:: Task brief ::
Look below for the line that has "b + 1, GSLOTS))". Set down the lines from there through the line that has "wide[:, P:2 * P]", exactly as written.

:: Exercise data ::

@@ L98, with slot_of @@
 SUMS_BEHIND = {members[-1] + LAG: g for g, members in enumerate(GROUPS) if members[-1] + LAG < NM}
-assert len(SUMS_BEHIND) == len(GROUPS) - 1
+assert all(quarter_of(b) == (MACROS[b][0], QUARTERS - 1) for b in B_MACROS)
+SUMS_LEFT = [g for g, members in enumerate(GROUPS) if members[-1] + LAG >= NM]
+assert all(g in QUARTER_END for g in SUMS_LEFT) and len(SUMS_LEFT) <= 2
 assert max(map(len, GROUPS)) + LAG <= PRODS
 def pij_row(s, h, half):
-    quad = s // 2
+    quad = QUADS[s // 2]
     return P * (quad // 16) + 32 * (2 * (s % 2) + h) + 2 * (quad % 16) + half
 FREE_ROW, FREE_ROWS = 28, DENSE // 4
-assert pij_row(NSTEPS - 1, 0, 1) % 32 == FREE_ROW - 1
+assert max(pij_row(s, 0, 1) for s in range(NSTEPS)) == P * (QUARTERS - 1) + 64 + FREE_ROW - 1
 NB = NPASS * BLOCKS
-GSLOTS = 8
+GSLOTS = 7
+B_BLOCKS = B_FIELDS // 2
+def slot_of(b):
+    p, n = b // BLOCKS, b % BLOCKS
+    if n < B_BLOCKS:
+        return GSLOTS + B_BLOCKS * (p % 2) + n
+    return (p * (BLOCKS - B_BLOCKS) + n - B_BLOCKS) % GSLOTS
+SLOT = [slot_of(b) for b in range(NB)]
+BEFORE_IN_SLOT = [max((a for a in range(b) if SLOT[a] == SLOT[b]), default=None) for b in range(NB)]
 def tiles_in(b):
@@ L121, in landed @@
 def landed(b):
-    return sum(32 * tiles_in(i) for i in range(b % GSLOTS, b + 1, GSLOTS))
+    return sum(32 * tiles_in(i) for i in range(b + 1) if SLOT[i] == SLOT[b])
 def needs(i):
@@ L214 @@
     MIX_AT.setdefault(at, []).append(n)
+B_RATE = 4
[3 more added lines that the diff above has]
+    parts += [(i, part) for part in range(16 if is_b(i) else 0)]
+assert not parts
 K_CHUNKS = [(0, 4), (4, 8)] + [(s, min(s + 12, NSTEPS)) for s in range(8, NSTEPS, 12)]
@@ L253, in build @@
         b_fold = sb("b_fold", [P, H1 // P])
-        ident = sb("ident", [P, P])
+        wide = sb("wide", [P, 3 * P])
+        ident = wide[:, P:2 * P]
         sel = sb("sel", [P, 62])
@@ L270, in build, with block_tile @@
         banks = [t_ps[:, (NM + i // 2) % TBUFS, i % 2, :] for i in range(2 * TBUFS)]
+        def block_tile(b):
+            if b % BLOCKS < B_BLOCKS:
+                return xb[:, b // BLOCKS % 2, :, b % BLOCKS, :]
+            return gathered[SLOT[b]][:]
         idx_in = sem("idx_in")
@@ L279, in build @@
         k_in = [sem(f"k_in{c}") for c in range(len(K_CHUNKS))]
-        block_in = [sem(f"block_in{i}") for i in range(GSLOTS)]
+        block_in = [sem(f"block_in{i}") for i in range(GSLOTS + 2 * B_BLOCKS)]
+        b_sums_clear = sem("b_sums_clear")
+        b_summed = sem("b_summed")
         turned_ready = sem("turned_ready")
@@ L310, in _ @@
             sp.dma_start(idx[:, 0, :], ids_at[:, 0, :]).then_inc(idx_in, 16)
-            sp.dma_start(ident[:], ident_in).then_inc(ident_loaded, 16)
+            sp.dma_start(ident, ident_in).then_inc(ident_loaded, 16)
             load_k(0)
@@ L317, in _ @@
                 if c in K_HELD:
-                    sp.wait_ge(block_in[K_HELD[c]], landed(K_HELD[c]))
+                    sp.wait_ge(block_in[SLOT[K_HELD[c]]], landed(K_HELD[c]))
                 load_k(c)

:: Task answer ::
-    return sum(32 * tiles_in(i) for i in range(b % GSLOTS, b + 1, GSLOTS))
+    return sum(32 * tiles_in(i) for i in range(b + 1) if SLOT[i] == SLOT[b])
 def needs(i):
@@ L214 @@
     MIX_AT.setdefault(at, []).append(n)
+B_RATE = 4
[3 more added lines that the diff above has]
+    parts += [(i, part) for part in range(16 if is_b(i) else 0)]
+assert not parts
 K_CHUNKS = [(0, 4), (4, 8)] + [(s, min(s + 12, NSTEPS)) for s in range(8, NSTEPS, 12)]
@@ L253, in build @@
         b_fold = sb("b_fold", [P, H1 // P])
-        ident = sb("ident", [P, P])
+        wide = sb("wide", [P, 3 * P])
+        ident = wide[:, P:2 * P]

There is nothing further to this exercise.